I worked there for a while. SRE for Talk, later Hangouts. I saw a lot of this sort of stuff happening too - I was around during the big "social push"
Eventually I got fired / quit. It's complicated. Officially I failed a performance review. Unofficially what happened was I lost all confidence in what I'd been told to do (shut down Hangouts Federation), and wanted to try to fix things.
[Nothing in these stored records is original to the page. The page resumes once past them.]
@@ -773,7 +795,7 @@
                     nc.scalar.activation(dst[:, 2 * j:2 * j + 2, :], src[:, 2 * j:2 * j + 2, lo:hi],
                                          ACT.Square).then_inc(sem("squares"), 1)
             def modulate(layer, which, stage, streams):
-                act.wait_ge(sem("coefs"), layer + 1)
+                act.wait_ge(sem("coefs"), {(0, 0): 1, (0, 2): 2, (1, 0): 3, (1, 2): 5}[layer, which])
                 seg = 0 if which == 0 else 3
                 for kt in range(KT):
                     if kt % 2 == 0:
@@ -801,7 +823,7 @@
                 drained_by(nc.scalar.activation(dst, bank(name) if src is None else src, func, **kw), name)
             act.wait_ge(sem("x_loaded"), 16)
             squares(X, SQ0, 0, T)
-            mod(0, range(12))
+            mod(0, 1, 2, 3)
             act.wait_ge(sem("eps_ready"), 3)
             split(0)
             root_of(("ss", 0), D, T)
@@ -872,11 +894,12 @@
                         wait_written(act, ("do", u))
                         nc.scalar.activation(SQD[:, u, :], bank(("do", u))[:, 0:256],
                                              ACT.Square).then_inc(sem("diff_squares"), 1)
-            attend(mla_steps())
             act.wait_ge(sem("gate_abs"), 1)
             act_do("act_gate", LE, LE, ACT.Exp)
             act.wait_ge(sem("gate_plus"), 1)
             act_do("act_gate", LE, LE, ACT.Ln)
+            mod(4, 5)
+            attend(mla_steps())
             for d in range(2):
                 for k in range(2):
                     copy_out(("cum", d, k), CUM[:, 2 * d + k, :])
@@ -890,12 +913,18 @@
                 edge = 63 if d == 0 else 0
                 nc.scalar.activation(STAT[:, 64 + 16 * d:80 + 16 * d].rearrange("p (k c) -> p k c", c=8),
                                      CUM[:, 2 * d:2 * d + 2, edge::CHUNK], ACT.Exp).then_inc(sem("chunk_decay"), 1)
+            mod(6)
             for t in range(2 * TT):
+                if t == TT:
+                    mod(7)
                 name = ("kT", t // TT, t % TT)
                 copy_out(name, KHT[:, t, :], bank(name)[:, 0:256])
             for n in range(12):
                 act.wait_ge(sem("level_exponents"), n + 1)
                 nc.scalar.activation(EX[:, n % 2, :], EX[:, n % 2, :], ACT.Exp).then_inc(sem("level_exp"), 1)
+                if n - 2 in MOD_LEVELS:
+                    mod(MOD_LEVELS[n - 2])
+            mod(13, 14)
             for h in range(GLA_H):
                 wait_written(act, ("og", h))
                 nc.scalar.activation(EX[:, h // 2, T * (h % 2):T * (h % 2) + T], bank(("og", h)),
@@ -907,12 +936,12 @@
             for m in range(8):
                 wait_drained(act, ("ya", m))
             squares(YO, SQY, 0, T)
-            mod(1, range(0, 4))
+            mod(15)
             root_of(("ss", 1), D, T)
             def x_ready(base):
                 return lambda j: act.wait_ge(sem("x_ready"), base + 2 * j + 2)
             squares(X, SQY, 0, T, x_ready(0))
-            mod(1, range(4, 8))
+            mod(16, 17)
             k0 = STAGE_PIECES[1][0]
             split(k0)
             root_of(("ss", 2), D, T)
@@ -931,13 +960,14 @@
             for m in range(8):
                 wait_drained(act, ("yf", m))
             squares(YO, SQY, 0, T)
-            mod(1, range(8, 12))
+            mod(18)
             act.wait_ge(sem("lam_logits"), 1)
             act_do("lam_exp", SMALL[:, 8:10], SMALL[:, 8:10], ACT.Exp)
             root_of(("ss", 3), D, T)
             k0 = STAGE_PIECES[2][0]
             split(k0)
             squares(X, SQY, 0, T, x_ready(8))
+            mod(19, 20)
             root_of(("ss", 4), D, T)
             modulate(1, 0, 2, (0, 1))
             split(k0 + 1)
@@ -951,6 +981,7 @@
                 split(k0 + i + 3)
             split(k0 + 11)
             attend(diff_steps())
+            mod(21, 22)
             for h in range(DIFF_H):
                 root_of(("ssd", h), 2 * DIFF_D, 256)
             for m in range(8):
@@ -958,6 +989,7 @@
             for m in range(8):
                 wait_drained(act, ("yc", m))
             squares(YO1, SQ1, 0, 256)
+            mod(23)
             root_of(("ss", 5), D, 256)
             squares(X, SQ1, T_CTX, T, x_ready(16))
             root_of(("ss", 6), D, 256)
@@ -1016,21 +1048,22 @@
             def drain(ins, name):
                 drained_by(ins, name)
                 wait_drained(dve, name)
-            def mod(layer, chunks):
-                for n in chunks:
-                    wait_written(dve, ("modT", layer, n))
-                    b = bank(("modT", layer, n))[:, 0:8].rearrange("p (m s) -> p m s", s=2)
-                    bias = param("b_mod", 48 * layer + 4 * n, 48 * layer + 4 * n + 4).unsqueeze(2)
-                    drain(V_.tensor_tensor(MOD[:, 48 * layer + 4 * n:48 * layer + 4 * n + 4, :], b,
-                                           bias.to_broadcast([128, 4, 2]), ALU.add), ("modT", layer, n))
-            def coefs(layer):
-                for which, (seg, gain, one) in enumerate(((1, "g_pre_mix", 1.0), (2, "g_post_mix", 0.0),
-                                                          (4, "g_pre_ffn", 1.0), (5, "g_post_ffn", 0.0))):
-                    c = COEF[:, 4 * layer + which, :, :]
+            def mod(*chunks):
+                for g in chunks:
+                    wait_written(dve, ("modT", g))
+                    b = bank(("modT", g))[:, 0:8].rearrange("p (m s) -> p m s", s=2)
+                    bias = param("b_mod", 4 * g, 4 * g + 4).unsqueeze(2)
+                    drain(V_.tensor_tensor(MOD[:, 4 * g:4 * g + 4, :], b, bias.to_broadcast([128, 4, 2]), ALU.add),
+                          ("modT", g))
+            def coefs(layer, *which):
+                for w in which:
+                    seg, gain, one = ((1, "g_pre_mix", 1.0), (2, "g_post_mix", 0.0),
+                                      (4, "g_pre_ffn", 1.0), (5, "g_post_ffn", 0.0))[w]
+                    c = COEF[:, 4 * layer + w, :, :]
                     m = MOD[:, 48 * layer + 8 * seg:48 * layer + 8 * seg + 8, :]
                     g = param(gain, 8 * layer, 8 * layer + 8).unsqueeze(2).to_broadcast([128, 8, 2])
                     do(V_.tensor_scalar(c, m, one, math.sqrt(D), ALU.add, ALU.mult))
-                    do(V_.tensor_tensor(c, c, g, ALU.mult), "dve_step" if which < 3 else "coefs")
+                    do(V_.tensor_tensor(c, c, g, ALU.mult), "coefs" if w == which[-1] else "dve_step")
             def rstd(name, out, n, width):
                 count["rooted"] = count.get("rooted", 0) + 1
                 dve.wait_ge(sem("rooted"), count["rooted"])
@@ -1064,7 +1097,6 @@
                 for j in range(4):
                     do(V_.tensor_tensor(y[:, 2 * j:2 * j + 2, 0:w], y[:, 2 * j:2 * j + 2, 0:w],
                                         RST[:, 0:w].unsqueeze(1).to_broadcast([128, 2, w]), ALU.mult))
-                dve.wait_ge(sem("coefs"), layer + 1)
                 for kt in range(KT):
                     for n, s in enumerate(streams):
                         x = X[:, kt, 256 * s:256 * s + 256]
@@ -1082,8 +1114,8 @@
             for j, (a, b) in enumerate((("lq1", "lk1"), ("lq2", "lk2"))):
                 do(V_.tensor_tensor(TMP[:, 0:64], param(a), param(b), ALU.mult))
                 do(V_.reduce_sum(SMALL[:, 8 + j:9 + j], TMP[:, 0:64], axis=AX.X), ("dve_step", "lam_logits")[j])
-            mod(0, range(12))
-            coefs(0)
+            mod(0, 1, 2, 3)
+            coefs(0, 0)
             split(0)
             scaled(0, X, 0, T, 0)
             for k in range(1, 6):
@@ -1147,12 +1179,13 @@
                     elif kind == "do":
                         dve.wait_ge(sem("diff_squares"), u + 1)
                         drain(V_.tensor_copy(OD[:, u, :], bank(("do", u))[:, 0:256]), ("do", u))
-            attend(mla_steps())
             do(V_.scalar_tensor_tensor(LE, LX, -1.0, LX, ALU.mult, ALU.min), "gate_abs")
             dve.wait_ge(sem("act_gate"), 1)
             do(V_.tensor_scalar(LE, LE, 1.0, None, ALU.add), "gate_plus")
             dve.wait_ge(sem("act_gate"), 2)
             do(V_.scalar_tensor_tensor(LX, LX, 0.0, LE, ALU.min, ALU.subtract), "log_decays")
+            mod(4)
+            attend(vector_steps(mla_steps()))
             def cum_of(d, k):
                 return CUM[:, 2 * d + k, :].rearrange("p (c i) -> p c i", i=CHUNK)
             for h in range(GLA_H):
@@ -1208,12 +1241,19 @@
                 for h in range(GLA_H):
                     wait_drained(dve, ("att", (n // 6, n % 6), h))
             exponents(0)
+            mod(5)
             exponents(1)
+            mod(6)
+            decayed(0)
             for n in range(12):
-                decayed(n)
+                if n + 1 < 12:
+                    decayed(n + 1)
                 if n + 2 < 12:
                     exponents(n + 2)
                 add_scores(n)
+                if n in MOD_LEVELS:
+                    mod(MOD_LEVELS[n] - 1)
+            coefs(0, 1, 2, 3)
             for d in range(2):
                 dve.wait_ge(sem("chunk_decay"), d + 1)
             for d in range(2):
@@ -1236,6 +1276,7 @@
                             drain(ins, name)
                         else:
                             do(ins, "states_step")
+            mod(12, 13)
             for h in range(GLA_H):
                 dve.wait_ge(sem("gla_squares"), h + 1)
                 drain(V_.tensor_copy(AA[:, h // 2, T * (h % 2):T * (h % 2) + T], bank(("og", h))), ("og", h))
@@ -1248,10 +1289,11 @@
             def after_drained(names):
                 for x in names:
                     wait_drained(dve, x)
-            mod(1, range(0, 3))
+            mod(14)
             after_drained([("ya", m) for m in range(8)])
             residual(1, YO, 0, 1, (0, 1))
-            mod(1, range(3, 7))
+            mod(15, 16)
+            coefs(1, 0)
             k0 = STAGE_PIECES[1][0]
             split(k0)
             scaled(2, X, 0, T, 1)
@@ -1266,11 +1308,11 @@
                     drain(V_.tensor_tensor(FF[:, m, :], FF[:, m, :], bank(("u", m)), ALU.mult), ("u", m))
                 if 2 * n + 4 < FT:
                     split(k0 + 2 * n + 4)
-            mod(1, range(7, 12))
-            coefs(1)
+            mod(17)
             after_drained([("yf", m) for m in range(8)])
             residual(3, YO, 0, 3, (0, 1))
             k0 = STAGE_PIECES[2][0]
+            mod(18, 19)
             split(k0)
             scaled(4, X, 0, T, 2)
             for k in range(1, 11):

Ultimately it was rather foolish of me, a single SRE, to try to fight that tide. But I didn't know that at the time.
Thank you, I really enjoyed that! You should turn this into an illustrated cartoon e-book thing ;)
That. Was. Beautiful.
We all have a Greg at some point in our career. Greg is a dick. This was a fantastic read Morgan, I have only just found your work but as of today I am a fan of you as a person and un-knowingly a fan of your work as a designer for a long time. #gregsucks
Thanks so much for sharing your story and congrats on everything you’ve done afterwards. Way to shove it to Greg.
Excellent thread. As an SRE in Dublin it was pretty clear to see G+ & Vic were dysfunctional. Was pleasantly surprised by Hangouts. Still bitter Reader got cancelled a bit after I left.
That rocked! Great story thanks for sharing
I have limited tech knowledge- however- this was the best short story I’ve read in a while...😀
Roll credits.
I love the end. Good for you. A-holes like 'Greg' are a cancer on our work life and just not worth it.
Thank you so, so much for this story. It resonates with me in specific ways and makes me feel like I'm not crazy for my frustrations and disappointments with my day to day work.
Really interesting read! Altho rather depressing. I’m so glad eventually you got to work for better companies where your work was recognised and appreciated. It’s such a shame when lazy people try to bully others into doing nothing too. Good on you for persevering 💪🏼⭐️
Work or family, work can get fucked. Especially if someone is in hospital. Clean up the mess if possible, but I'll always put family first. You are a good man, and I appreciate you sharing your story. As a CS student now, this gives me great incentive to stay far away from Google
For some reason, they have built this reputation of being THE place to work in my field, but everyone that talks about them seems to vehemently disagree. I never wanted big leagues anyway, but if I did this would have been enough to clear my head for me
Amazing story, amazing journey. You had something to say, and you said it well. Keep doing great things.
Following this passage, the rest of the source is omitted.